IL FATTO - Il monito dell'abate di Montecassino nel Te Deum di fine anno: "Tanti non riescono a pagare le utenze e a fare la spesa. Ascoltiamo anche questi nostri fratelli e sorelle, se vogliamo che le nostre comunità siano davvero casa e scuola di comunione perché quest’ultima non può sopportare che qualcuno ne rimanga escluso"

di Francesca Messina

Ascolto, dialogo e discernimento, queste le tre parole fondamentali​ pronunciate dall'Abate dell'Abbazia di Montecassino, dom Donato Ogliari, durante il Te Deum.
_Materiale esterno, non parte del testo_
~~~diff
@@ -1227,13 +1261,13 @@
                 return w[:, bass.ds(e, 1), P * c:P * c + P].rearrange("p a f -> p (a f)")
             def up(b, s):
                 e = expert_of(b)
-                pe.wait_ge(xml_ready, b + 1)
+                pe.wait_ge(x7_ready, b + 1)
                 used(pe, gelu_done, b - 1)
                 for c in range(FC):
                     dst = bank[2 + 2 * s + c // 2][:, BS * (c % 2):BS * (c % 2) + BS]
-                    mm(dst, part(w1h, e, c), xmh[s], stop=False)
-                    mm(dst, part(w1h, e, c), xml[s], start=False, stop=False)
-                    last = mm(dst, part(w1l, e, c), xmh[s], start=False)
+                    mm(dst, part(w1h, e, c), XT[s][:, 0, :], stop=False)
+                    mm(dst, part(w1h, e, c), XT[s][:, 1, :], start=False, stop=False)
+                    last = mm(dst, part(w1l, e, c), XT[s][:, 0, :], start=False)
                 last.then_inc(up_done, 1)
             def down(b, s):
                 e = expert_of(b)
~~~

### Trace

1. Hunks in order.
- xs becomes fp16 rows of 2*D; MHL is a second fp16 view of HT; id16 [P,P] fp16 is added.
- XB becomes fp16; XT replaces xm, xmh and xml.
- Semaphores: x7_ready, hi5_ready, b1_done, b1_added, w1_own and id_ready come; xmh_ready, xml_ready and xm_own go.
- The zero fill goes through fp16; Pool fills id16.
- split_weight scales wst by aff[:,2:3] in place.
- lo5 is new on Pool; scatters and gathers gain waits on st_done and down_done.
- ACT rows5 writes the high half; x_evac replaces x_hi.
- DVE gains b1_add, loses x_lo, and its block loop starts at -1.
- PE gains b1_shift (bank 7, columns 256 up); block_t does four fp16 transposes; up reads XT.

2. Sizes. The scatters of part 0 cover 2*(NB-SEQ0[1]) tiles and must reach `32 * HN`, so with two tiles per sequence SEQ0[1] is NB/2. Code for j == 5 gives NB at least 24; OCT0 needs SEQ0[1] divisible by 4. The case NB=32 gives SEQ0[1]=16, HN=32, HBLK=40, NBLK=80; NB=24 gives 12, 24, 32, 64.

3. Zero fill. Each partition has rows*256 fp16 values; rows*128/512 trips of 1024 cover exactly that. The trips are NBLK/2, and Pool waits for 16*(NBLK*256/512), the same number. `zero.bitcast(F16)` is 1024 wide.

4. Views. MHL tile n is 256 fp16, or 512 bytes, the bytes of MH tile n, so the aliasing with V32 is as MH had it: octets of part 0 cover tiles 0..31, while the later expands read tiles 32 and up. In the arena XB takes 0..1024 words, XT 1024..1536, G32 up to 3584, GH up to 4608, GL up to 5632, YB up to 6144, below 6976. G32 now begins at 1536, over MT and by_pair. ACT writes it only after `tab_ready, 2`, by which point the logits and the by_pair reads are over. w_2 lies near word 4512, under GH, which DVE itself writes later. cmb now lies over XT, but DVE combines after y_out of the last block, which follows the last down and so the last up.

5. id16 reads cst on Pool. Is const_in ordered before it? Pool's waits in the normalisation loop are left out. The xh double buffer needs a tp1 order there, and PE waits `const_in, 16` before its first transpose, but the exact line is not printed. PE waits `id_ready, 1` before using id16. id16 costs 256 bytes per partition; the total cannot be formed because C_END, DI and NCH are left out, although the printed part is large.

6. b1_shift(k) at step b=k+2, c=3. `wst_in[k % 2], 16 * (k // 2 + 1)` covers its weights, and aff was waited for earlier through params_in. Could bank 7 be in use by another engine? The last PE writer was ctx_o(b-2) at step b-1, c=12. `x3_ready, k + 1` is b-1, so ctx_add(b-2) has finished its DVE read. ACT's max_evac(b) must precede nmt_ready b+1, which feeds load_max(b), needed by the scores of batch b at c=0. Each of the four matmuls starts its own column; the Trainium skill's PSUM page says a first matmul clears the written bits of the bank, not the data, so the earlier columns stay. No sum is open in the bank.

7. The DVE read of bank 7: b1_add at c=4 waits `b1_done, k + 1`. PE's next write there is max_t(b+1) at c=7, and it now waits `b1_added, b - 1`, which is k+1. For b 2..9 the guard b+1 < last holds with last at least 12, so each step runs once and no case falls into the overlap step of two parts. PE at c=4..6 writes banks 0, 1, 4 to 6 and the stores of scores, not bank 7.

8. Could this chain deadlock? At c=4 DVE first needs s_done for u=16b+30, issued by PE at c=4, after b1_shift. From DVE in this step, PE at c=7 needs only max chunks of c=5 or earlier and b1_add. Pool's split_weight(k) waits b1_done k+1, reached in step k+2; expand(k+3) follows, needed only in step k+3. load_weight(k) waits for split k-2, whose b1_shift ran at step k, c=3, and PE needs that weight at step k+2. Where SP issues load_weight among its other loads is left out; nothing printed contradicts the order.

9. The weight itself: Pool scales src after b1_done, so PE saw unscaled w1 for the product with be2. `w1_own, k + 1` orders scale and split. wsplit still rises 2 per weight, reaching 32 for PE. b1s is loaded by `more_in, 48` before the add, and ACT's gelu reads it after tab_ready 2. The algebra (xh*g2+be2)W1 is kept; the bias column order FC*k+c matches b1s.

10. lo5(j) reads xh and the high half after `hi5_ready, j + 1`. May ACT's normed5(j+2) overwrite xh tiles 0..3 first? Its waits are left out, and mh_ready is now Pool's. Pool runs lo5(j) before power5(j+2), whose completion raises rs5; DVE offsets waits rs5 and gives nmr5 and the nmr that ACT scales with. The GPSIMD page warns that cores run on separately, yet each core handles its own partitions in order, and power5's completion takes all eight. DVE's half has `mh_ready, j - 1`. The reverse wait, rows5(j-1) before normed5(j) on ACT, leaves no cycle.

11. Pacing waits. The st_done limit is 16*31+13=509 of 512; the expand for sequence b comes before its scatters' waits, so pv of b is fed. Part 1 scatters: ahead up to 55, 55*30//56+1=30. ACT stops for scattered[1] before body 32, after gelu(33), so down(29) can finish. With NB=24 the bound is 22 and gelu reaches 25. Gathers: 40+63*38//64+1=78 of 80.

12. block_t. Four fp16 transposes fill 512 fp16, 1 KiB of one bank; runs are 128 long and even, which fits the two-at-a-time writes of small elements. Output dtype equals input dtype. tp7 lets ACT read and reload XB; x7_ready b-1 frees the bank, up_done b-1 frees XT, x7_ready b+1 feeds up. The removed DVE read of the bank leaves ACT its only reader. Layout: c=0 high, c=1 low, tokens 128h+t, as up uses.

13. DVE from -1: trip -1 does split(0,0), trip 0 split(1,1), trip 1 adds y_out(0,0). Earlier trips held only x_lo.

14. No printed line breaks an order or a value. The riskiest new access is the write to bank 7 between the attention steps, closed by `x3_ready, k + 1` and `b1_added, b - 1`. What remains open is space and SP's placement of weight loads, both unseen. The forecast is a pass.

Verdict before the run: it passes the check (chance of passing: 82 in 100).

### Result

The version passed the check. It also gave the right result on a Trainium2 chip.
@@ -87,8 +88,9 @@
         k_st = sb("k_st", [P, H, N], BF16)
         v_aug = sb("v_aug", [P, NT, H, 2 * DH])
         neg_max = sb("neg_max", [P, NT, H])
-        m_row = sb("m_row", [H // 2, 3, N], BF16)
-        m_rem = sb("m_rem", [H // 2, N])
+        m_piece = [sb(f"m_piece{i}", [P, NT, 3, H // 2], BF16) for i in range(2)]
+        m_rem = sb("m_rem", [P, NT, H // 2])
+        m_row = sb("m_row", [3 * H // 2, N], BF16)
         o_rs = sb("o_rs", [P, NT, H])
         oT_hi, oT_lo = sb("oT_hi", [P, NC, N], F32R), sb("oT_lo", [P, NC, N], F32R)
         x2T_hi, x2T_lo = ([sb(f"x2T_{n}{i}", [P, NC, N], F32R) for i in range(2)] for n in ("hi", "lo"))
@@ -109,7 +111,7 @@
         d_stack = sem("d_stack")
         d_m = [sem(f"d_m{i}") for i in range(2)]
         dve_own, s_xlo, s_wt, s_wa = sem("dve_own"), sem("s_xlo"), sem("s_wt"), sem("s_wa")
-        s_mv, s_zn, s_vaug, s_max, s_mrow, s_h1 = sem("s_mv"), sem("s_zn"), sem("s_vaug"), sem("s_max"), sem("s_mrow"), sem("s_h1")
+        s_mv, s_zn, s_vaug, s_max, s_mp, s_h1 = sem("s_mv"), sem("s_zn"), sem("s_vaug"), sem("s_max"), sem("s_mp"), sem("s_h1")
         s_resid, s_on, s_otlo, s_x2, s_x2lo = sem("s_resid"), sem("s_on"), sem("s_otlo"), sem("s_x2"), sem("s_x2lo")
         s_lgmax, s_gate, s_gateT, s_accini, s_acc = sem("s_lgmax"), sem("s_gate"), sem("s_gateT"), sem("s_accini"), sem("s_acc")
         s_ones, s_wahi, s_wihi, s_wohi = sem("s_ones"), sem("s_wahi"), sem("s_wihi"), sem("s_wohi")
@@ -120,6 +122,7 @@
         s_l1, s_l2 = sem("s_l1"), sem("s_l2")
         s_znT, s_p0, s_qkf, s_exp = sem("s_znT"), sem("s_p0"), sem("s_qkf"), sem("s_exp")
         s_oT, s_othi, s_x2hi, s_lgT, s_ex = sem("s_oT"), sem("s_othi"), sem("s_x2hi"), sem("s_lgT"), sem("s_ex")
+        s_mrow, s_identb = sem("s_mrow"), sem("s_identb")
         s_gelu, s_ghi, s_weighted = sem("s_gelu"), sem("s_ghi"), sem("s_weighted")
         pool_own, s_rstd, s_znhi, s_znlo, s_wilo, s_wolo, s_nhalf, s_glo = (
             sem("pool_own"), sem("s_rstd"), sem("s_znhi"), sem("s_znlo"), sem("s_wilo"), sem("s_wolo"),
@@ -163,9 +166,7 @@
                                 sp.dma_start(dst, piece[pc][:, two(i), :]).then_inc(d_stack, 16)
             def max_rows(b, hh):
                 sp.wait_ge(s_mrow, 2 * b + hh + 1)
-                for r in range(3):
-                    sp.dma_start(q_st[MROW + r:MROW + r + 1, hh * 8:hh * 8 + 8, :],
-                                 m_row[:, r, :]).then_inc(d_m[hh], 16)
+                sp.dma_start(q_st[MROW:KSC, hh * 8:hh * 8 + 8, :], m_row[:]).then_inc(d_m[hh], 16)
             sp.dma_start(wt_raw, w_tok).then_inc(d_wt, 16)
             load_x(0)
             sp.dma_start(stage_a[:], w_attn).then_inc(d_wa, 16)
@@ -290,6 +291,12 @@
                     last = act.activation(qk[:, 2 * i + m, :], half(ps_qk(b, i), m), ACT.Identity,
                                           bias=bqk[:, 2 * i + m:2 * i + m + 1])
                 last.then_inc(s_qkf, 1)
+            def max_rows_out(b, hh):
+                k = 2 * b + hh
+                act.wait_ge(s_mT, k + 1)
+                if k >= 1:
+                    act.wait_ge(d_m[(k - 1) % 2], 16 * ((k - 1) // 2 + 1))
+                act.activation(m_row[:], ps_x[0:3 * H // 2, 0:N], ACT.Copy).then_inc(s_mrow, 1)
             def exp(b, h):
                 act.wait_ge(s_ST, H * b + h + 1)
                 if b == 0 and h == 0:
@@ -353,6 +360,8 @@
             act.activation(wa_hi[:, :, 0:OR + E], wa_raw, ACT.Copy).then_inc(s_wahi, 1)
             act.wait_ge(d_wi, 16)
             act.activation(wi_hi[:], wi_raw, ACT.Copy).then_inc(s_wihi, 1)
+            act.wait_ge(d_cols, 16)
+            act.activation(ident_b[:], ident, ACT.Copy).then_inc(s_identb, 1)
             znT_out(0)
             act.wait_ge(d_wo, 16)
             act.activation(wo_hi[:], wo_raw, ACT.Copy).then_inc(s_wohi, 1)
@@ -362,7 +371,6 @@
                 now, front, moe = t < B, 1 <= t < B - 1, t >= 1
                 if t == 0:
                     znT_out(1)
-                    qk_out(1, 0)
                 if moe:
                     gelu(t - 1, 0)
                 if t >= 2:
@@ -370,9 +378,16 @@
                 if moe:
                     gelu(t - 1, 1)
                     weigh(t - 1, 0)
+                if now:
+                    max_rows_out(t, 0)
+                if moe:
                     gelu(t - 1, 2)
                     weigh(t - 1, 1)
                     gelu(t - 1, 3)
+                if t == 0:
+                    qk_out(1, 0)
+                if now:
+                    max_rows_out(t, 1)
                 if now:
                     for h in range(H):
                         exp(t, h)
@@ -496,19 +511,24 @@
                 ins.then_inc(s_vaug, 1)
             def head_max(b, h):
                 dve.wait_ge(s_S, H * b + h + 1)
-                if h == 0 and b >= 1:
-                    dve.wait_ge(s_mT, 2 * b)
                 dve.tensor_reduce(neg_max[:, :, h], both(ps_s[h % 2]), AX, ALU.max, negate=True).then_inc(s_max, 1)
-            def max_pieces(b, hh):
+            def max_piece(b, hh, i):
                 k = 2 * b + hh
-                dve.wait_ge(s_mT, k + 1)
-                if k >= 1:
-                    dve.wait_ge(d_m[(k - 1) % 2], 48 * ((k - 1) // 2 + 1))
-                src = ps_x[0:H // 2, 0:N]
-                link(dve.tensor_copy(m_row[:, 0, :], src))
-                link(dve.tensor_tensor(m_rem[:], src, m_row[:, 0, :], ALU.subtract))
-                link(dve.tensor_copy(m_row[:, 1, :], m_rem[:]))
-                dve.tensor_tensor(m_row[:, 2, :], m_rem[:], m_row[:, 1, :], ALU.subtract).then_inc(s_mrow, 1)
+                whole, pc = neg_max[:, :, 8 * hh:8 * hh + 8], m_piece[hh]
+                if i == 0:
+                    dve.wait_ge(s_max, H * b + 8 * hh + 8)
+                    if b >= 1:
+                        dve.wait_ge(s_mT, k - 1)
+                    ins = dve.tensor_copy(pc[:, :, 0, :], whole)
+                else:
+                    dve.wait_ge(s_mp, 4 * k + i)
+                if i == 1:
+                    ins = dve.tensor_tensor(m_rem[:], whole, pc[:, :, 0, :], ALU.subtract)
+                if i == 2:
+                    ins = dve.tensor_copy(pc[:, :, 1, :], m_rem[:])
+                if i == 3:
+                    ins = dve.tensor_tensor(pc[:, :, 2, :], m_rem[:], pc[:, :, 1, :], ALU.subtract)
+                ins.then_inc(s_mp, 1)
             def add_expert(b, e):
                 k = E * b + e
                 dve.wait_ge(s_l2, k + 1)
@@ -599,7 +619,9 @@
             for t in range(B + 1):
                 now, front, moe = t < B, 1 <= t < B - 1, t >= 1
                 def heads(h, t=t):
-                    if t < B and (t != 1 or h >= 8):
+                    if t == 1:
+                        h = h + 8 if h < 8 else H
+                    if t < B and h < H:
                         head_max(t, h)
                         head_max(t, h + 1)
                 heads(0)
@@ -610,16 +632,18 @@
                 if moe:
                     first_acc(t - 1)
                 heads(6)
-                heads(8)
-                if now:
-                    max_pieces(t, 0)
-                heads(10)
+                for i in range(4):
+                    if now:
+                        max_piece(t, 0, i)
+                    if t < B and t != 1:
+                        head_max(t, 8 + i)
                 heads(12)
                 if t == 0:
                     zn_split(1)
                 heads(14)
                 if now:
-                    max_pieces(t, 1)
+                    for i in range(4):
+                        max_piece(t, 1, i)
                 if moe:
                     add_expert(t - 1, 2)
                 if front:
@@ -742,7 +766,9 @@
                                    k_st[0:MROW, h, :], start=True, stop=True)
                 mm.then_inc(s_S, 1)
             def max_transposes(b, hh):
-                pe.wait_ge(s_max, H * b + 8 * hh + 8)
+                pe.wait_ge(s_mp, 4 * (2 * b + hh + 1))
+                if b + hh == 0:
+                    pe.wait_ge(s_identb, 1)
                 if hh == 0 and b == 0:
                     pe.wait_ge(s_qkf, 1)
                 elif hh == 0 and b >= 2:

L'Alto Prelato, attraverso questi tre punti, ha stilato un bilancio dell'anno che si è appena concluso e nello stesso tempo ha voluto inviare un messaggio per l'anno che è appena iniziato. Non sono mancati i passaggi sull'emergenza sanitaria da Lui definita come fonte di ansia e di preoccupazione, sui malati, bambini, diversamente abili, sulla crisi economica, sulla povertà e sulla solitudine scaturita anche dalla pandemia. "Per questo nuovo anno chiediamo al Signore un cuore che sappia ascoltare, dialogare e discernere", questo l'annuncio di dom Ogliari.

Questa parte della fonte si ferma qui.